27 kelompok referensi dalam pelaporan pajak, dan faktor tersedianya barang publik (Trivedi et al:2001). Selain itu, Illiyina Perdanawati (2008:1) dalam penelitiannya juga mengemukakan beberapa faktor yang dapat mempengaruhi tingkat kepatuhan Wajib Pajak berdasarkan pendapat Homans yang dikutip oleh Gunadi (2005), yaitu: a. Cost of Compliance Yaitu biaya-biaya selain pajak terutang yang dibayarkan atau dikeluarkan Wajib Pajak dalam rangka pemenuhan kewajiban pajak. Cost of Compliance yang tinggi dapat menyebabkan Wajib Pajak tidak patuh. Sebaliknya, Cost of Compliance yang rendah dapat menyebabkan tingkat kepatuhan Wajib Pajak menjadi tinggi. b. Tax Regulation Undang-undang dan peraturan pajak yang jelas, mudah dan sederhana sserta tidak menimbulkan penfsiran yang berbeda-beda bagi fiskus maupun Wajib Pajak akan meningkatkan kepatuhan pajak. c. Law Enforcement Permasalahan dalam Law Enforcement atau penegakan hukum adalah implementasi peraturan yang dilakukan secara tidak memadai atau tidak sesuai dengan ketetuan yang digariskan. Dalam hal ini, ketentuan dalam peraturan perundang-undangan sudah jelas dan tidak berpotensi menimbulkan banyak penafsiran, namun ketentuan tersebut tidak dilaksanakan oleh fiskus dengan berbagai alasan.

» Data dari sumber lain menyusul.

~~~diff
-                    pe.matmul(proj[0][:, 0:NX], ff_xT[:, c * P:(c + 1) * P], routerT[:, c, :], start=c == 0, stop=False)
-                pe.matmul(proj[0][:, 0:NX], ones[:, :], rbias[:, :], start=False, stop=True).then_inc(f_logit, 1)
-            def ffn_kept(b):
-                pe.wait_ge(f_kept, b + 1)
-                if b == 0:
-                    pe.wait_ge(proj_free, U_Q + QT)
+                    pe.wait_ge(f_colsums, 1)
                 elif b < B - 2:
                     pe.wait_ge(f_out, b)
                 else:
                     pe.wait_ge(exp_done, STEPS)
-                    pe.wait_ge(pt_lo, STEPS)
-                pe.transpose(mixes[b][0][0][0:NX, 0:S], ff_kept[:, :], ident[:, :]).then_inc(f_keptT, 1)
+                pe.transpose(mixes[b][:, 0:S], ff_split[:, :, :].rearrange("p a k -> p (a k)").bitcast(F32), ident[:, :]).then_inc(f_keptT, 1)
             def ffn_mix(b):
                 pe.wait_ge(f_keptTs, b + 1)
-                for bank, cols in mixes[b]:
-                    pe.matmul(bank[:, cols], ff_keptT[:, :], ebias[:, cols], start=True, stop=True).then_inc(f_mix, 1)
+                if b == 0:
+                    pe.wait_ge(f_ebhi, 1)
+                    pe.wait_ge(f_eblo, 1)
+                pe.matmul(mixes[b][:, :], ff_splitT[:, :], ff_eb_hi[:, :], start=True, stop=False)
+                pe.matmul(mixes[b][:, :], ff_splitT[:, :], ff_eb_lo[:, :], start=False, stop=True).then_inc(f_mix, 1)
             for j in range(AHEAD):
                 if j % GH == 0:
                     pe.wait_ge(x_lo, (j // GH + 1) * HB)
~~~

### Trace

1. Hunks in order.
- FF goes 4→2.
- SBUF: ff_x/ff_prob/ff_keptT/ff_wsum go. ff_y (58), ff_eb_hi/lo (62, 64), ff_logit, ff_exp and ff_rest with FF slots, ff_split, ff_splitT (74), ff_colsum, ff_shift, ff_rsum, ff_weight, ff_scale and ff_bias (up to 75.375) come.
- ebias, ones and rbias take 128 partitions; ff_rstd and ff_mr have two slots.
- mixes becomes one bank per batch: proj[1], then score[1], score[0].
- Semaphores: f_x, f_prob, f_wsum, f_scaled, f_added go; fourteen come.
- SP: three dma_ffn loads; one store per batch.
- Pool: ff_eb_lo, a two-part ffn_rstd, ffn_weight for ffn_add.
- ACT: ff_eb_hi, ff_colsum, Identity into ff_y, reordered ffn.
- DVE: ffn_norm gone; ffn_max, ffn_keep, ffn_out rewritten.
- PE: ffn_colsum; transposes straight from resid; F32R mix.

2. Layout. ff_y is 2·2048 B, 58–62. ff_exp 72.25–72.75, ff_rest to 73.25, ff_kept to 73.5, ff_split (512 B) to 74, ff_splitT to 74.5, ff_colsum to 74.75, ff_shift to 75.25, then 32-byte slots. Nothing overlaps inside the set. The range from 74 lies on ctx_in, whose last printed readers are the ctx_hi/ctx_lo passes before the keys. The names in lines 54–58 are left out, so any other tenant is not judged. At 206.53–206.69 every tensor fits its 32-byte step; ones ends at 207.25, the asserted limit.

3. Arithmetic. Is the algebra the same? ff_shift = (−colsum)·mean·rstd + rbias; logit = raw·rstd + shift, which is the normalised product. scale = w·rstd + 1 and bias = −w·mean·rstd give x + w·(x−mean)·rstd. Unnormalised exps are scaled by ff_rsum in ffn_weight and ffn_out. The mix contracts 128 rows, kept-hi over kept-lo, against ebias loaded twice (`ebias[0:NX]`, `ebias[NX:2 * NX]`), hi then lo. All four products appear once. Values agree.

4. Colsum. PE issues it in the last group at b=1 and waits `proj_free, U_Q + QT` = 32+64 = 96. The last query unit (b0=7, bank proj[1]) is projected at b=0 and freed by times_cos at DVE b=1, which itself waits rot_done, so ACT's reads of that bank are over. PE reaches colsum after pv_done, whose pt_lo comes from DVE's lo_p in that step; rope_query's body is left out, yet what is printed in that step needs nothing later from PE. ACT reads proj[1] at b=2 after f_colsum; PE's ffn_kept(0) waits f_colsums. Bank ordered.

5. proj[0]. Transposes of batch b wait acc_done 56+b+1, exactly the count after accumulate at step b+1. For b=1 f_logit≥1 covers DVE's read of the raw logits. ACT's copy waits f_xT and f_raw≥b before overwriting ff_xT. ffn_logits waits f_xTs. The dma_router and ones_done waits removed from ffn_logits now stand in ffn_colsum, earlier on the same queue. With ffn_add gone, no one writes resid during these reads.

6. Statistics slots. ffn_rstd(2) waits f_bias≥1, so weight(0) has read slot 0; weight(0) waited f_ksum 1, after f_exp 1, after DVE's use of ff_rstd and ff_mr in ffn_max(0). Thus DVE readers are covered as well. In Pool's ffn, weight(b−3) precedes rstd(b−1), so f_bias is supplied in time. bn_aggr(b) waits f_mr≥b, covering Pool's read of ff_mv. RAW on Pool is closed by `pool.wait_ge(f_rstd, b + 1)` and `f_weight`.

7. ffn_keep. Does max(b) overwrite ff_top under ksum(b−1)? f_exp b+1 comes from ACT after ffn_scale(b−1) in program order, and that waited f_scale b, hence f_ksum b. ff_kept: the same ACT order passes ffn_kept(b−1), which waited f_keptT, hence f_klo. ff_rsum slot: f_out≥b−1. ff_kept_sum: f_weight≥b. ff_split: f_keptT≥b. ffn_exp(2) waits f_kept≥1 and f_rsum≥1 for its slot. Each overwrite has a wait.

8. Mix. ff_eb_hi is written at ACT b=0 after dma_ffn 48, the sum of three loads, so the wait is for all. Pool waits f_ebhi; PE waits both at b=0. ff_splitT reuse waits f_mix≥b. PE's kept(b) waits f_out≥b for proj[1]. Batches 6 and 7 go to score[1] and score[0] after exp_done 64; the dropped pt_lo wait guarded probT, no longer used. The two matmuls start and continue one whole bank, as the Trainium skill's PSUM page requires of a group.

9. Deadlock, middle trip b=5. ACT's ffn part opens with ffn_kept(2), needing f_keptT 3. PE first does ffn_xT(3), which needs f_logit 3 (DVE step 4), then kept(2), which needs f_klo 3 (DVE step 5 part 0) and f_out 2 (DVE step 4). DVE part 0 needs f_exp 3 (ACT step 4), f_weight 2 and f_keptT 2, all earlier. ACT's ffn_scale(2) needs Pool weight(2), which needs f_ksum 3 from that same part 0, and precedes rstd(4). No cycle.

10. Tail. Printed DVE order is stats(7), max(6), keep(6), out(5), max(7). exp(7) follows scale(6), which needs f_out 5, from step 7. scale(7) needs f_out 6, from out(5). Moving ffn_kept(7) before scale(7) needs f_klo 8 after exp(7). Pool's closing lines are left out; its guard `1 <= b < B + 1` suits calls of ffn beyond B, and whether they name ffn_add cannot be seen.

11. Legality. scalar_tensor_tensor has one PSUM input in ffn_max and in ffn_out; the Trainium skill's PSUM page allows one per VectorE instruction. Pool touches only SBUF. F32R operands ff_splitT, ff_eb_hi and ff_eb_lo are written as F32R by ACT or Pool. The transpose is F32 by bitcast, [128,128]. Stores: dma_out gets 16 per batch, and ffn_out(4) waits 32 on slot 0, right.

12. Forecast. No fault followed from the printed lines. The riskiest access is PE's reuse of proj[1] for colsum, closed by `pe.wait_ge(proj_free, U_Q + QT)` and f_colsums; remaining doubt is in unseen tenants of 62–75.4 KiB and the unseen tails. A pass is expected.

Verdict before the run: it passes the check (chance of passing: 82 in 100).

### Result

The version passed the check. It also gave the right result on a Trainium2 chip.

28 Penelitian sebelumnya Pada kesempatan ini juga penulis menegaskan beberapa penekanan yang menjadi titik perhatian dibandingkan dengan yang dilakukan oleh Sdri Wieta Chairunesia (2010) sbb: 1. Penekanan yang penulis teliti adalah dari sudut Wajib Pajak, sedangkan peneliti sebelumnya adalah dari sudut Kebijakannya. 2. Sesuai dengan diterbitkannya PP No.5 Tahun 2008, Pemberlakuan Sunset Policy diperpanjang dari 31 Desember 2008 menjadi sampai 28 Februari 2009. Walau hanya 2 bulan perpanjangan, Penulis berpendapat, dampak dari 2 bulan tersebut akan lebih melengkapi terhadap penilitan sebelumnya. 3. Dalam melakukan perbandingan, agar data yang diperbandingkan berada pada proporsi yang sepadan, maka data tahun 2007 dan tahun 2008 penulis merataratakan secara 2 bulanan, karena diperbandingkan dengan data tahun 2009 yang hanya 2 bulan. Hal ini tidak dilakukan dalam penelitian sebelumnya karena hanya membandingkan data tahun 2007 dengan data tahun 2008.